Extracted records:
···
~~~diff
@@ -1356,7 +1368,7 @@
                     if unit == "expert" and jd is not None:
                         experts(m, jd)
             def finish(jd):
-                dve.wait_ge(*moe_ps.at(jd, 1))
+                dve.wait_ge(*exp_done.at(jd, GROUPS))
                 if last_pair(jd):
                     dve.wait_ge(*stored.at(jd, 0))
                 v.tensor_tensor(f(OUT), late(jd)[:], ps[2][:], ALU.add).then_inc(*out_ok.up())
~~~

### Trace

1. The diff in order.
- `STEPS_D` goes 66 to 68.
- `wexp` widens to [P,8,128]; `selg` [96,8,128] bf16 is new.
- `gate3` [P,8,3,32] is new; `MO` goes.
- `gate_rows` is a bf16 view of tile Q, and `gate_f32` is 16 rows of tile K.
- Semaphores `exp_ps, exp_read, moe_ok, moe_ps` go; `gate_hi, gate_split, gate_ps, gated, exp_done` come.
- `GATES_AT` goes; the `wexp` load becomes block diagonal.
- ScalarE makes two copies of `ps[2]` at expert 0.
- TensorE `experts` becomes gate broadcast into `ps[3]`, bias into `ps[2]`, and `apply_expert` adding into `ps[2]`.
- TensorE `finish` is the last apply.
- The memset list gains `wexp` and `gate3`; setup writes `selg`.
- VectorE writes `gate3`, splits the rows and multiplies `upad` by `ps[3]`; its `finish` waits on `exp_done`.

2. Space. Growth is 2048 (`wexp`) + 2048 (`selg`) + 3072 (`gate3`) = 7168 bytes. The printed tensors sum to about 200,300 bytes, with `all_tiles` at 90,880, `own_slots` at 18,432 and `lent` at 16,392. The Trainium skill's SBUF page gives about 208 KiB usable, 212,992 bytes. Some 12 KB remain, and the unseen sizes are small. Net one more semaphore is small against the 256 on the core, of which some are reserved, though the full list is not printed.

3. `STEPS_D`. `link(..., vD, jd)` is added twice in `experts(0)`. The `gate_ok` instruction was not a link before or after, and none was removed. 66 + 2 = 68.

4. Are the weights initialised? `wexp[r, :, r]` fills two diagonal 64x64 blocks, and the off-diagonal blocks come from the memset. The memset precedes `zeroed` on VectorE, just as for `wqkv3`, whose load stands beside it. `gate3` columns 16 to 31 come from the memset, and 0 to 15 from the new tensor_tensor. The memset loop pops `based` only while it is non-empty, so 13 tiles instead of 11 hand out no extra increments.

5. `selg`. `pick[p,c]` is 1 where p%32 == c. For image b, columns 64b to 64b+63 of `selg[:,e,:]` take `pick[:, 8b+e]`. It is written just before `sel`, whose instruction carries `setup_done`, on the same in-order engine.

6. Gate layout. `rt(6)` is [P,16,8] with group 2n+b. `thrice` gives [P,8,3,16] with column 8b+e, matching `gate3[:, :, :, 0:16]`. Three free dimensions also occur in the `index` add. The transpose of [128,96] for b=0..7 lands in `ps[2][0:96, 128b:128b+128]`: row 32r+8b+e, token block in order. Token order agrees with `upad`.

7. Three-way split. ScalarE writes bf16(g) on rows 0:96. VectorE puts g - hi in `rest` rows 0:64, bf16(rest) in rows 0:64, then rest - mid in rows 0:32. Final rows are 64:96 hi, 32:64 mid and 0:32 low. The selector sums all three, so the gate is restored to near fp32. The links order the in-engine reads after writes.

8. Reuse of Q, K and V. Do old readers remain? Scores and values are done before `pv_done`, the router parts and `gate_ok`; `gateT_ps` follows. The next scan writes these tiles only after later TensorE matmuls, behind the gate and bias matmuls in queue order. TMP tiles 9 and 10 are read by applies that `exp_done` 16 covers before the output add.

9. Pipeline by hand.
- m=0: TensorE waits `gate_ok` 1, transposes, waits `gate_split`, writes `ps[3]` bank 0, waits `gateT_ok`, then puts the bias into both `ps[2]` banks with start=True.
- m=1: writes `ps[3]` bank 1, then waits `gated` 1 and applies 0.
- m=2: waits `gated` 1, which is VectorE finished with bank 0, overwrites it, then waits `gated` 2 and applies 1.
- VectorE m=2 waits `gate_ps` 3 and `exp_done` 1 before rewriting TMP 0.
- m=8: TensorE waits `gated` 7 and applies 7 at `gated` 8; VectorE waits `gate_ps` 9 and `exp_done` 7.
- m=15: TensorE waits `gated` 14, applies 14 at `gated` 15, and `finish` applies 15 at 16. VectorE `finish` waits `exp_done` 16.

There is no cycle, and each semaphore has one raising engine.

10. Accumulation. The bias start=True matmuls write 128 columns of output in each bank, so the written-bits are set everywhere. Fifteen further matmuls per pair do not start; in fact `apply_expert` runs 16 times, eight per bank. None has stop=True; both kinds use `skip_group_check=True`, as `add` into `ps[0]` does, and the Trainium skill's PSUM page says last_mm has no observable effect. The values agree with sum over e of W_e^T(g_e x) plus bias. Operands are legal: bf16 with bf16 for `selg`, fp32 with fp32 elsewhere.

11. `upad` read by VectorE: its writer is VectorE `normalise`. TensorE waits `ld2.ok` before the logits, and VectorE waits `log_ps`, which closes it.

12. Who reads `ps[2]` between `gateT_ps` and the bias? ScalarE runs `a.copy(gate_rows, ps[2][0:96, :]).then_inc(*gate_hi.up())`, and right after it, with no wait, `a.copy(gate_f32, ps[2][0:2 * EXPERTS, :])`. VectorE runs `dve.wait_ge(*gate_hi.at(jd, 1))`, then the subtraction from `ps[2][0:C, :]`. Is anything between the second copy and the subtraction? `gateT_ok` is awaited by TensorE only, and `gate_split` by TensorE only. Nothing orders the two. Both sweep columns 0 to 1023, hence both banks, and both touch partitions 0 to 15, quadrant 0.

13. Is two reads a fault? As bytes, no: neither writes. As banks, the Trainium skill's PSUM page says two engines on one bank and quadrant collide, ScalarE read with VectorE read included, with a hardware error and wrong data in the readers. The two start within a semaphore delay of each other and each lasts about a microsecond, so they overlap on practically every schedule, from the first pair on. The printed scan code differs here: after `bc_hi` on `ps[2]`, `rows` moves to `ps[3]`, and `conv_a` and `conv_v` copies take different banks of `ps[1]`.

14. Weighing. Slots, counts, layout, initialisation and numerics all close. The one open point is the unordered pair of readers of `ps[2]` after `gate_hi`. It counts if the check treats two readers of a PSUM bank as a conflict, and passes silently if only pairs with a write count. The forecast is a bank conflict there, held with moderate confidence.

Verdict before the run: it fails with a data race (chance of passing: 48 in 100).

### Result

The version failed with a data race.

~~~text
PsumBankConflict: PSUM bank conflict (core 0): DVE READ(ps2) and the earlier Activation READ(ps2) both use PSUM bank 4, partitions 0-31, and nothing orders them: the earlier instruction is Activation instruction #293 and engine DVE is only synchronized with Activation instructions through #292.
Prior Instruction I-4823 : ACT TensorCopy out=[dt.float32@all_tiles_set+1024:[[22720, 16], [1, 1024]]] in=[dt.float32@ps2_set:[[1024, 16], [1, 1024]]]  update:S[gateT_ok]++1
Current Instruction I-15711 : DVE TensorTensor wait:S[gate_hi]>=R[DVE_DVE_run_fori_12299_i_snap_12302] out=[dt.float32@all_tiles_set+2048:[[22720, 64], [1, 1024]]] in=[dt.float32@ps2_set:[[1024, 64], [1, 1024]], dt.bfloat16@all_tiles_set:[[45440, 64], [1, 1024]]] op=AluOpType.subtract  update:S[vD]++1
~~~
···
▸ WORK REQUEST: Looking back over the data above, restate word for word the lines that begin at the line with "becomes block diagonal." and end at the line with "the last apply.", inclusive.

▸ PROBLEM SOLUTION:
- `GATES_AT` goes; the `wexp` load becomes block diagonal.
- ScalarE makes two copies of `ps[2]` at expert 0.
- TensorE `experts` becomes gate broadcast into `ps[3]`, bias into `ps[2]`, and `apply_expert` adding into `ps[2]`.
- TensorE `finish` is the last apply.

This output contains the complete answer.